Disk I/O Bandwidth and Latency Varies for Ports

As described in section Disk Bandwidth Limitation, four of the eight disks connect to Ports 0:3 - SATA and the rest of them connect to Port 0:3 - sSATA, the total bandwidth of the two controllers is 12Gbps. We find that the bandwidth is not evenly divided to the disk channels.

We do a test, each SSD (sda, sdb, sdc and sdd connect to Port 0:3 - sSATA, sde, sdf, sdg and sdh connect to Ports 0:3 - SATA) is written by an individual FIO process. It’s expected that eight disks are written at the same speed, but according to the output of IOSTAT the bandwidth 1536 MB/s is not evenly divided to two controllers and eight disk channels. As shown in Figure 17, the four SSDs connected to Ports 0:3 - SATA obtain more I/O bandwidth (213.5MB/s*4) than the others (107MB/s*4).

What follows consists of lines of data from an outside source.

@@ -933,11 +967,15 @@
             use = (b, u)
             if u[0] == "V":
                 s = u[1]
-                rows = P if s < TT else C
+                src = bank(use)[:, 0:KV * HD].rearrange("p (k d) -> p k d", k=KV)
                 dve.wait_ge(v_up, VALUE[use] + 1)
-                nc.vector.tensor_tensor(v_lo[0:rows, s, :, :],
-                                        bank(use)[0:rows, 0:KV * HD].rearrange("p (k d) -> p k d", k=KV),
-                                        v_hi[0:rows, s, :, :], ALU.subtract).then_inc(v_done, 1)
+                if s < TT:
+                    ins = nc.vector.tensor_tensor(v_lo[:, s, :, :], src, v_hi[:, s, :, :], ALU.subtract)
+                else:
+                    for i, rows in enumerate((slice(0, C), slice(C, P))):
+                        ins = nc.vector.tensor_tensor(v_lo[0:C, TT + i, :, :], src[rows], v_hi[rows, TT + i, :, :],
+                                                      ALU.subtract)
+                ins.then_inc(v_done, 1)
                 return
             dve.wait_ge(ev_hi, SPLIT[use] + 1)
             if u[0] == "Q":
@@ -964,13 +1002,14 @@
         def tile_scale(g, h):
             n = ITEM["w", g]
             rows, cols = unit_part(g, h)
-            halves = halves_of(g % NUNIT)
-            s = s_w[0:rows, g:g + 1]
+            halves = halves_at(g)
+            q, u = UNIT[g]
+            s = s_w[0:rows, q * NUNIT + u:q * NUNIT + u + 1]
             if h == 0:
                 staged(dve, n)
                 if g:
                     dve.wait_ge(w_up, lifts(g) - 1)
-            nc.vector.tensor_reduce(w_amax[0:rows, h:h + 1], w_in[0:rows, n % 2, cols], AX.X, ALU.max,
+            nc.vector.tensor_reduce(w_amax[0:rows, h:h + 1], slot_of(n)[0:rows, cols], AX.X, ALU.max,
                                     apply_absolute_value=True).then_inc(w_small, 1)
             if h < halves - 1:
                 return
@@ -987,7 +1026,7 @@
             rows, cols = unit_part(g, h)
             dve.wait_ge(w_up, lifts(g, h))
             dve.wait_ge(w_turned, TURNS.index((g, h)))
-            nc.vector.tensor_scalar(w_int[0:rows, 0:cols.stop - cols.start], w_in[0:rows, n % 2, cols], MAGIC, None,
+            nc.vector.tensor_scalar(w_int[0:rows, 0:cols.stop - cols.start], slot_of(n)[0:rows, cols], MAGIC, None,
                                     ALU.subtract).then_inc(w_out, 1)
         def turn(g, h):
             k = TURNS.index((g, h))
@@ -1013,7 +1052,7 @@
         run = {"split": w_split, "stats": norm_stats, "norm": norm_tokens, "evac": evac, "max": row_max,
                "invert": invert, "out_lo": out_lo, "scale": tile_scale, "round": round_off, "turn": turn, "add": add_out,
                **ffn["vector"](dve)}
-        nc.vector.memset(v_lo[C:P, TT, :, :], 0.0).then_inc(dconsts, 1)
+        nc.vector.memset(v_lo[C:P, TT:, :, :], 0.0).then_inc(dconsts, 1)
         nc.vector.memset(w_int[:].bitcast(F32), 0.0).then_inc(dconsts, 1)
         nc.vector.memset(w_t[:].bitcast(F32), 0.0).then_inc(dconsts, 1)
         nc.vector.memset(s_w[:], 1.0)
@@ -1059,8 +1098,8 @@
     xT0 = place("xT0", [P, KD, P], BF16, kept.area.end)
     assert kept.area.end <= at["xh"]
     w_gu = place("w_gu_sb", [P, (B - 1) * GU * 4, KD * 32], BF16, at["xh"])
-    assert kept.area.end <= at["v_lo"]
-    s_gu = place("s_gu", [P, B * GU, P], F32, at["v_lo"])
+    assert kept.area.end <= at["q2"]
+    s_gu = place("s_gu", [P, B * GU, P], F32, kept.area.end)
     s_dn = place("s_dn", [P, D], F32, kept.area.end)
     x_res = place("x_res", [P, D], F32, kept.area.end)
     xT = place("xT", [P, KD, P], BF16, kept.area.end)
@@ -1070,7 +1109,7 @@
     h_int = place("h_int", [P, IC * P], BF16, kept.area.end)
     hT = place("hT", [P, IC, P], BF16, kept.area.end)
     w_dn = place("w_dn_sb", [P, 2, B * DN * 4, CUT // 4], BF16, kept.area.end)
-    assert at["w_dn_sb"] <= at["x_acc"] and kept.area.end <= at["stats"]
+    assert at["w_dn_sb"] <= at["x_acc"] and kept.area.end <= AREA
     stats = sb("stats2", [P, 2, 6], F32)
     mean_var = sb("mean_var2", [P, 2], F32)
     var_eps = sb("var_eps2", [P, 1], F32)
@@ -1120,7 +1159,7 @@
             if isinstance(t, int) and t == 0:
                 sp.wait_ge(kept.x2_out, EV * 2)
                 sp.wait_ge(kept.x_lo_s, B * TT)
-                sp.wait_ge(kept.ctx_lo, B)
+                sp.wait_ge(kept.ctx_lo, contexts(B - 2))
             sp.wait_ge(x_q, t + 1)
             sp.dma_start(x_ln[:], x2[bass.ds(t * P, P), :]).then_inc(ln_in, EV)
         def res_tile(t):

We suggest that you consider the controller limitation and storage bandwidth when setting up a cluster. Using four SSDs and four HDDs in a node is a reasonable choice, and it is better to install the four SSDs to Port 0:3 - SATA.

Additionally, the disk with higher latency might take the same workload as the disks with lower latency in the existing VolumeChoosingPolicy. This would slow down the performance. We suggest to implement a latency-aware VolumeChoosingPolicy in HDFS.